::: MATERIAL FOR THE TASK :::
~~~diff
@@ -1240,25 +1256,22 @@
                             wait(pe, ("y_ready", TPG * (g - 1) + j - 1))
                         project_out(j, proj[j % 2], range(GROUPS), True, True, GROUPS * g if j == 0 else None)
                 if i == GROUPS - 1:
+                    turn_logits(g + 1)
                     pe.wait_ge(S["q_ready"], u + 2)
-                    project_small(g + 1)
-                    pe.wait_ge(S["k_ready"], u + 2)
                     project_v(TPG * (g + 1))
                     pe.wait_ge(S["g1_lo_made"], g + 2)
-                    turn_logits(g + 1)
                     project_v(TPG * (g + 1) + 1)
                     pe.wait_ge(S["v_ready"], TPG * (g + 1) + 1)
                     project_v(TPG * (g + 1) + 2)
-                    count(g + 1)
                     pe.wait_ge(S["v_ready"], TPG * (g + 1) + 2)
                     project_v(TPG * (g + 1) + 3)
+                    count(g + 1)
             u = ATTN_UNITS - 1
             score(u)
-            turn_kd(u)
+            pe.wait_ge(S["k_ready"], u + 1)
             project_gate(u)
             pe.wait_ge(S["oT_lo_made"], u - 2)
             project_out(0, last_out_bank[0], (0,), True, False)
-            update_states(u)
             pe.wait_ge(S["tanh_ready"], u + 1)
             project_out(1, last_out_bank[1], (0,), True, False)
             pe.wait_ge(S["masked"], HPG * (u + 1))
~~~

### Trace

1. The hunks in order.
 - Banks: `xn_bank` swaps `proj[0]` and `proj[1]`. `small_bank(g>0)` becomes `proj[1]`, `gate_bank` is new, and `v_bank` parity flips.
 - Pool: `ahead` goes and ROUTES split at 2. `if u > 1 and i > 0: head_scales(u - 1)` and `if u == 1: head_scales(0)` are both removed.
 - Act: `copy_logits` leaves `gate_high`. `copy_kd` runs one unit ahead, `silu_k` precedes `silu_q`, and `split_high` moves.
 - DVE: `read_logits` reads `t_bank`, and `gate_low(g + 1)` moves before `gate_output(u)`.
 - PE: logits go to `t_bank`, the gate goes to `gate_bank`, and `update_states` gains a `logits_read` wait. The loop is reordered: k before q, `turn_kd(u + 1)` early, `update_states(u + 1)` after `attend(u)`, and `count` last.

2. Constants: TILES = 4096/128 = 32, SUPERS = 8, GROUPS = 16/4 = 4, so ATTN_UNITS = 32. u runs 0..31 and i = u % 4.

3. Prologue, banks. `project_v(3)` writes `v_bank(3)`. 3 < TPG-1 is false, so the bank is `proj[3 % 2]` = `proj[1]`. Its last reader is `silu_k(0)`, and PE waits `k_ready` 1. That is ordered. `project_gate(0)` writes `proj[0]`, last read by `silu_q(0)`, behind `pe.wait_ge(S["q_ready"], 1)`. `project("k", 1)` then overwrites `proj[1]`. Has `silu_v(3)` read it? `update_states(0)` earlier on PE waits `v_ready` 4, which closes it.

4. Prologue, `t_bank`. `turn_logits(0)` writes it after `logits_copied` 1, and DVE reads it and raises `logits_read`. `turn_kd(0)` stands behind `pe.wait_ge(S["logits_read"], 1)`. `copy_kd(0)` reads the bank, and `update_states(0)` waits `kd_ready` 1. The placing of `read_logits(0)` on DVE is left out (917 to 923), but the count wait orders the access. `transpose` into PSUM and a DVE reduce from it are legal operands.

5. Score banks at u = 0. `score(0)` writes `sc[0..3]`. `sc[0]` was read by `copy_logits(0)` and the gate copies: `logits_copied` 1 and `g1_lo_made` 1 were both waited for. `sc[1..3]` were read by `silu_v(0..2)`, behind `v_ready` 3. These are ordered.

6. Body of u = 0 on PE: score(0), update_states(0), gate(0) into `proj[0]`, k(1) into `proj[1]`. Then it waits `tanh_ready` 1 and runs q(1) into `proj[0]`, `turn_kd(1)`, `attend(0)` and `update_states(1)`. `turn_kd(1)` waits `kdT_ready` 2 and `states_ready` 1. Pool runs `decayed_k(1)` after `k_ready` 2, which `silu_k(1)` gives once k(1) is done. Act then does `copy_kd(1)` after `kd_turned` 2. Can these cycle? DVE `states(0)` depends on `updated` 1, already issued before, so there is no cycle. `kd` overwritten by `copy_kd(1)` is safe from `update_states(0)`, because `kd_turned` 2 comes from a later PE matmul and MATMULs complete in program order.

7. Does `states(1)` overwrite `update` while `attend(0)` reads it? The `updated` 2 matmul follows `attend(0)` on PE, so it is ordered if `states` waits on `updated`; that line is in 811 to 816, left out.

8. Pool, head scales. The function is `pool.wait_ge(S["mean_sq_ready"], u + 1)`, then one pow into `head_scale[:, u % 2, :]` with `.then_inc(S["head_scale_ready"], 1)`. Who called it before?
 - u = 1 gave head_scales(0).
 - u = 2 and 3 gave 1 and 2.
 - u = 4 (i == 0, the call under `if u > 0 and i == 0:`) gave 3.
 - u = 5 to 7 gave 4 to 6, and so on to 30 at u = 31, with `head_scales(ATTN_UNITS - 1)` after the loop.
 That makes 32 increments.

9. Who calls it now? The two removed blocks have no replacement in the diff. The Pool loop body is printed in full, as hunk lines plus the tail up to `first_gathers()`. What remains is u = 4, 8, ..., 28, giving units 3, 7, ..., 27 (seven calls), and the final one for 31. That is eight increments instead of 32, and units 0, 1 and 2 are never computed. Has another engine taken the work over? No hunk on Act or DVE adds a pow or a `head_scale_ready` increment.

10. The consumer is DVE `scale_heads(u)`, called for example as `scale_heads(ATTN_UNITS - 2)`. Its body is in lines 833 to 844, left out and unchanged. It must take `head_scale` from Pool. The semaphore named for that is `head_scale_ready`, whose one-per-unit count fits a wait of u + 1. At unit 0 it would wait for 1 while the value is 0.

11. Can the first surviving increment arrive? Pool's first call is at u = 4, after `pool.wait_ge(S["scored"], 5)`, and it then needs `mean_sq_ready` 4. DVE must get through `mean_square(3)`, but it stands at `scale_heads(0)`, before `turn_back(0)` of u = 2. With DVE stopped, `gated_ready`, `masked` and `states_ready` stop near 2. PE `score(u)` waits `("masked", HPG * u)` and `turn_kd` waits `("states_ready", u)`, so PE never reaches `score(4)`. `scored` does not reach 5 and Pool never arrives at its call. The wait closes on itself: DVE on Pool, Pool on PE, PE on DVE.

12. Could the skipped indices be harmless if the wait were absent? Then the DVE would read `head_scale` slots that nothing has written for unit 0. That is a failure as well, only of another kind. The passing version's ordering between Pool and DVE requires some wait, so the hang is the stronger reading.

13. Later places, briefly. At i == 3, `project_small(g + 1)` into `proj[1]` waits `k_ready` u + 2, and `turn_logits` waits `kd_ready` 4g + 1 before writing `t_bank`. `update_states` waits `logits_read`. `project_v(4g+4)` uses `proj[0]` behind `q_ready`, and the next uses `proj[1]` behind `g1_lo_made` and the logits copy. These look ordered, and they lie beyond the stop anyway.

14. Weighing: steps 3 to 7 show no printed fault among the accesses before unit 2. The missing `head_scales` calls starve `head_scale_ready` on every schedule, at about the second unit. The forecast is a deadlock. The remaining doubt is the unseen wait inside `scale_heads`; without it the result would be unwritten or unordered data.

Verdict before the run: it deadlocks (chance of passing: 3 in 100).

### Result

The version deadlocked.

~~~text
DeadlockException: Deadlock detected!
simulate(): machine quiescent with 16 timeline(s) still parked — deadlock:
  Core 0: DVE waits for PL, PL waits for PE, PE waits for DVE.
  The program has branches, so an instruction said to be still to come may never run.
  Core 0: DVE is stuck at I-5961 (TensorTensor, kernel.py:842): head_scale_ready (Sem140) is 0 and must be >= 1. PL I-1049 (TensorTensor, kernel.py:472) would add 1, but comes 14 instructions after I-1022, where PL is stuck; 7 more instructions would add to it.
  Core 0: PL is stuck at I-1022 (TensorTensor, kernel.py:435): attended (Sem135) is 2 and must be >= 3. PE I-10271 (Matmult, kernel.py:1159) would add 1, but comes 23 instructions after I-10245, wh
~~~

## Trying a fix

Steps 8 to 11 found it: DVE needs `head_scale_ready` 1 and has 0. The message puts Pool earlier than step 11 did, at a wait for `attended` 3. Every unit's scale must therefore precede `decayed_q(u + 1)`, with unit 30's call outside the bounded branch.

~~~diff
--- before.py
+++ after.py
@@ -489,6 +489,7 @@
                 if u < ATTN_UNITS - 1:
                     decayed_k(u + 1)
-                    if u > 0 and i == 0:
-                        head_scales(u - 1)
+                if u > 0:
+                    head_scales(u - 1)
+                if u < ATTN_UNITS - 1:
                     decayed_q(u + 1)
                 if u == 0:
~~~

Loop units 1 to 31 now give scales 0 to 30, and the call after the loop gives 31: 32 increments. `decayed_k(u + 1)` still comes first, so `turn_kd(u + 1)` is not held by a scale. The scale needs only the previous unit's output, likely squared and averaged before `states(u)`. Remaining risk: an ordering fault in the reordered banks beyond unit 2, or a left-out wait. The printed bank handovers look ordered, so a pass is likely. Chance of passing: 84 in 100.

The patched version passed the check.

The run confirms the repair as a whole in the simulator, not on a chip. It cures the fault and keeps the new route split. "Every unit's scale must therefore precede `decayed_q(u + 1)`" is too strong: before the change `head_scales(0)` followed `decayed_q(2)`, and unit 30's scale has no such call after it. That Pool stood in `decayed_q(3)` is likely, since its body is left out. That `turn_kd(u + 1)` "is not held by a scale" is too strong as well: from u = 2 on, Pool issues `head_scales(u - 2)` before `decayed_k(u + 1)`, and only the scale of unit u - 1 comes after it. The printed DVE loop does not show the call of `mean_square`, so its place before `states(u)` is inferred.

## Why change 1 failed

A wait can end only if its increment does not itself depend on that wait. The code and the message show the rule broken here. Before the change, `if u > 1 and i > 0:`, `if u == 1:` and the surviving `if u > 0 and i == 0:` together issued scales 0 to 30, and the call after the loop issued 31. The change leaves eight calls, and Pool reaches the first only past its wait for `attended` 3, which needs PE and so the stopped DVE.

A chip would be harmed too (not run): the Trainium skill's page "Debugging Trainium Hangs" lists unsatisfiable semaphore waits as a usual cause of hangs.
:::
* **PROBLEM TO SOLVE**
Your answer should consist only of the lines above between the line holding "That makes 32 increments." and the line holding "13. Later places, briefly.", inclusive, each transcribed exactly.

* **SOLUTION**
 That makes 32 increments.

9. Who calls it now? The two removed blocks have no replacement in the diff. The Pool loop body is printed in full, as hunk lines plus the tail up to `first_gathers()`. What remains is u = 4, 8, ..., 28, giving units 3, 7, ..., 27 (seven calls), and the final one for 31. That is eight increments instead of 32, and units 0, 1 and 2 are never computed. Has another engine taken the work over? No hunk on Act or DVE adds a pow or a `head_scale_ready` increment.

10. The consumer is DVE `scale_heads(u)`, called for example as `scale_heads(ATTN_UNITS - 2)`. Its body is in lines 833 to 844, left out and unchanged. It must take `head_scale` from Pool. The semaphore named for that is `head_scale_ready`, whose one-per-unit count fits a wait of u + 1. At unit 0 it would wait for 1 while the value is 0.

11. Can the first surviving increment arrive? Pool's first call is at u = 4, after `pool.wait_ge(S["scored"], 5)`, and it then needs `mean_sq_ready` 4. DVE must get through `mean_square(3)`, but it stands at `scale_heads(0)`, before `turn_back(0)` of u = 2. With DVE stopped, `gated_ready`, `masked` and `states_ready` stop near 2. PE `score(u)` waits `("masked", HPG * u)` and `turn_kd` waits `("states_ready", u)`, so PE never reaches `score(4)`. `scored` does not reach 5 and Pool never arrives at its call. The wait closes on itself: DVE on Pool, Pool on PE, PE on DVE.

12. Could the skipped indices be harmless if the wait were absent? Then the DVE would read `head_scale` slots that nothing has written for unit 0. That is a failure as well, only of another kind. The passing version's ordering between Pool and DVE requires some wait, so the hang is the stronger reading.

13. Later places, briefly. At i == 3, `project_small(g + 1)` into `proj[1]` waits `k_ready` u + 2, and `turn_logits` waits `kd_ready` 4g + 1 before writing `t_bank`. `update_states` waits `logits_read`. `project_v(4g+4)` uses `proj[0]` behind `q_ready`, and the next uses `proj[1]` behind `g1_lo_made` and the logits copy. These look ordered, and they lie beyond the stop anyway.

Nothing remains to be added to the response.